* _Action item_:
Within the entries below, find each line containing the word "probT" and copy it.

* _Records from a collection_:
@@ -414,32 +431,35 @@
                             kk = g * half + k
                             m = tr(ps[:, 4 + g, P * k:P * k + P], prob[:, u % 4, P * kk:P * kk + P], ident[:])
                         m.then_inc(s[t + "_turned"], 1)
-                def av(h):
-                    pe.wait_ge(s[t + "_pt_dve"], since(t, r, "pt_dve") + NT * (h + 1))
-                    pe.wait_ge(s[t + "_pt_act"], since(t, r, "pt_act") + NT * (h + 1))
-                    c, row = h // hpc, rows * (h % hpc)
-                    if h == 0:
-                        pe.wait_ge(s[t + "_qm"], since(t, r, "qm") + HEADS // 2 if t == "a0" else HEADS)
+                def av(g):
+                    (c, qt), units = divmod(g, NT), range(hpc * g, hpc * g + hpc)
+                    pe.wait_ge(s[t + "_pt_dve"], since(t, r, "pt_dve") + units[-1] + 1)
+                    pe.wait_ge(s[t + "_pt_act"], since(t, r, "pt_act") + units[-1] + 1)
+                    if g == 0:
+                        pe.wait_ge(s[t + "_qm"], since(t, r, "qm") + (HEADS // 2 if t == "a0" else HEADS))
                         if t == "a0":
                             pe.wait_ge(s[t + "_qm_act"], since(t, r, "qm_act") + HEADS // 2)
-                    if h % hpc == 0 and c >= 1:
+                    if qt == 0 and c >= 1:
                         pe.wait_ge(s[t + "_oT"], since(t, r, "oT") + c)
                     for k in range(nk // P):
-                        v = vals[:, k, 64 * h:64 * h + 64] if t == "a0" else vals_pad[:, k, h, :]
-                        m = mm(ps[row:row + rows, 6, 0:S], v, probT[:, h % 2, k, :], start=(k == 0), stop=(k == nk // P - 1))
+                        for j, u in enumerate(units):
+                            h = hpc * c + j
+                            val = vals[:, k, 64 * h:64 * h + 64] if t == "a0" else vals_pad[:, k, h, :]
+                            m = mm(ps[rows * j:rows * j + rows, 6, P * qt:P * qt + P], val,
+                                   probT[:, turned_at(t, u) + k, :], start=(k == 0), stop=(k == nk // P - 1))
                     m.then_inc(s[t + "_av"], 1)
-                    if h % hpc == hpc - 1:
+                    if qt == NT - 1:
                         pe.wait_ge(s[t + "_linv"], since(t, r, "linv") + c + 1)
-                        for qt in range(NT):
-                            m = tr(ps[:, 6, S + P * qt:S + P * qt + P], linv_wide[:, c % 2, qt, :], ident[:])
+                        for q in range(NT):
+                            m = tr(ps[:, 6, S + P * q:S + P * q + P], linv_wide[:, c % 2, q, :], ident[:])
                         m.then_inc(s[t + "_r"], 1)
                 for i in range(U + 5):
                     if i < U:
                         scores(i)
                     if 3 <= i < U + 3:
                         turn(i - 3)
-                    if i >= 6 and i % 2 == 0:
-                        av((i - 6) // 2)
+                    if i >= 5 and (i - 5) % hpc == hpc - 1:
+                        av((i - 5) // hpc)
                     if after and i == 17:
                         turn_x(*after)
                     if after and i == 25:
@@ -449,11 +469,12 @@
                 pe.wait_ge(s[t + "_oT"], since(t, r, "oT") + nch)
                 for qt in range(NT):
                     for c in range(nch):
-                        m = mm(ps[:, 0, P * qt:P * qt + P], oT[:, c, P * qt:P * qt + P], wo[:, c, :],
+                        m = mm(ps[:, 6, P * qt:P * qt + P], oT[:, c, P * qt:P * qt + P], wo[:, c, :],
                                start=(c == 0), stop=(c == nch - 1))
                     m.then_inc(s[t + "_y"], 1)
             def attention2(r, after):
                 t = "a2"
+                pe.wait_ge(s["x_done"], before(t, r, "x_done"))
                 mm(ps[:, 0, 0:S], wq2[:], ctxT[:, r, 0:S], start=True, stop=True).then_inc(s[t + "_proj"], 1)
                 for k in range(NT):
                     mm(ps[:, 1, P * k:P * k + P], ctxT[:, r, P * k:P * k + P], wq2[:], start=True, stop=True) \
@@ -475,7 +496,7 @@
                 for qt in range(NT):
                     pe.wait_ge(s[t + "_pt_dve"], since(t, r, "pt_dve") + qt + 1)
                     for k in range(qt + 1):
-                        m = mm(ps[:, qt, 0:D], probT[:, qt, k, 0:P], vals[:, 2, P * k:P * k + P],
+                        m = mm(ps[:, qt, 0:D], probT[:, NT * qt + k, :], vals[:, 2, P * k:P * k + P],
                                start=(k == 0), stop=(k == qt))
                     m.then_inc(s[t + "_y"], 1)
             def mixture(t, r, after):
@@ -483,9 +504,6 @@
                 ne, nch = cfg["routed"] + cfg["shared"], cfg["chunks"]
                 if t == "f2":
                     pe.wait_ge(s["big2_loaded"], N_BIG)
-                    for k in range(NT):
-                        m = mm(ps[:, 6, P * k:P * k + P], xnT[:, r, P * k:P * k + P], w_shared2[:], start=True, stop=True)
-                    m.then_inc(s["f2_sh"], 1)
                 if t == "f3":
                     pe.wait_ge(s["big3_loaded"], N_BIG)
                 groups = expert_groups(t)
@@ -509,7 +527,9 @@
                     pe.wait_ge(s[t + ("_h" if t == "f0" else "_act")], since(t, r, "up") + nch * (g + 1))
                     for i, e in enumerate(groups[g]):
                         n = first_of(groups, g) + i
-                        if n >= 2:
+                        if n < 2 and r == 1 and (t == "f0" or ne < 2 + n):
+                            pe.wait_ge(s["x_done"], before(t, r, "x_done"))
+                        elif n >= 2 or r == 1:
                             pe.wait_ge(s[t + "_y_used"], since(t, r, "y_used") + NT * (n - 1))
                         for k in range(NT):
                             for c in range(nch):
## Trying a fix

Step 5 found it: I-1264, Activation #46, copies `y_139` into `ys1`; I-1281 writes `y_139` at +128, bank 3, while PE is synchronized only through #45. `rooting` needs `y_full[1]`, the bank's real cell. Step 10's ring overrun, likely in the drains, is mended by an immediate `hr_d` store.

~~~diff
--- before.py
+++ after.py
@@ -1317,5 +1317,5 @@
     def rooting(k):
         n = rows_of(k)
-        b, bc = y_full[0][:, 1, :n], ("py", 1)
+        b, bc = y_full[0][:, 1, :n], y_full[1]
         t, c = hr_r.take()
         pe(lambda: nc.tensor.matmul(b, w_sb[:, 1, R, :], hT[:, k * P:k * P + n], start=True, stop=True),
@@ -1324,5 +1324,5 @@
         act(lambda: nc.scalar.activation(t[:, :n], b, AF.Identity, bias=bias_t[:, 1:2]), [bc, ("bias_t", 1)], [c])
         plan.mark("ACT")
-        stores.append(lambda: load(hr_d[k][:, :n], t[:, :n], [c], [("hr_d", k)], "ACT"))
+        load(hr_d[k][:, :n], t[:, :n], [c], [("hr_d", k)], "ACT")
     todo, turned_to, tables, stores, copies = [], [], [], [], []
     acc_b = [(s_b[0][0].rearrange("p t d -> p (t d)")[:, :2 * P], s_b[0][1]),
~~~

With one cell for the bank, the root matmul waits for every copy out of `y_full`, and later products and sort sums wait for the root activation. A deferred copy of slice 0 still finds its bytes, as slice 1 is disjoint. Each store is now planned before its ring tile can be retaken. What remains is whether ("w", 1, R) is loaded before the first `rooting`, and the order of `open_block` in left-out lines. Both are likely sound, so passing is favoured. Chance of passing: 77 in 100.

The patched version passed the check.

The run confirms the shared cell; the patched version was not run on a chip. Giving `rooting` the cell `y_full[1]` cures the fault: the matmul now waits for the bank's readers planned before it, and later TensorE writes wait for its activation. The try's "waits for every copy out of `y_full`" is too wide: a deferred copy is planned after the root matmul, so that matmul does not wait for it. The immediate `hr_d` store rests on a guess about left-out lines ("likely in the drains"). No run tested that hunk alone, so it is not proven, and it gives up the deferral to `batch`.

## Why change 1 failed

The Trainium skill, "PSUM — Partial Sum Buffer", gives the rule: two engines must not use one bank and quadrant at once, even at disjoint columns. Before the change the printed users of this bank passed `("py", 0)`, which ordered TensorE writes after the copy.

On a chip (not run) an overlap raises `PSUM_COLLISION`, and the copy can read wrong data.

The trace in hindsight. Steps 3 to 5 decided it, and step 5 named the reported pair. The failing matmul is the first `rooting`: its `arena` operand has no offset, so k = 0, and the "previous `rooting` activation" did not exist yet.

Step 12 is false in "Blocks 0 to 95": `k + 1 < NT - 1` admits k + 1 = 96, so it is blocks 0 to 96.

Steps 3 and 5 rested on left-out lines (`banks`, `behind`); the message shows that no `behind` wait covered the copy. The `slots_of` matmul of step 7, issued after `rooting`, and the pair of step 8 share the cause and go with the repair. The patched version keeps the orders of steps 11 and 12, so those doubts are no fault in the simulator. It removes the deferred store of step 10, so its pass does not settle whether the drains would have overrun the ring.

* _Written answer_:
-                        m = mm(ps[row:row + rows, 6, 0:S], v, probT[:, h % 2, k, :], start=(k == 0), stop=(k == nk // P - 1))
+                                   probT[:, turned_at(t, u) + k, :], start=(k == 0), stop=(k == nk // P - 1))
-                        m = mm(ps[:, qt, 0:D], probT[:, qt, k, 0:P], vals[:, 2, P * k:P * k + P],
+                        m = mm(ps[:, qt, 0:D], probT[:, NT * qt + k, :], vals[:, 2, P * k:P * k + P],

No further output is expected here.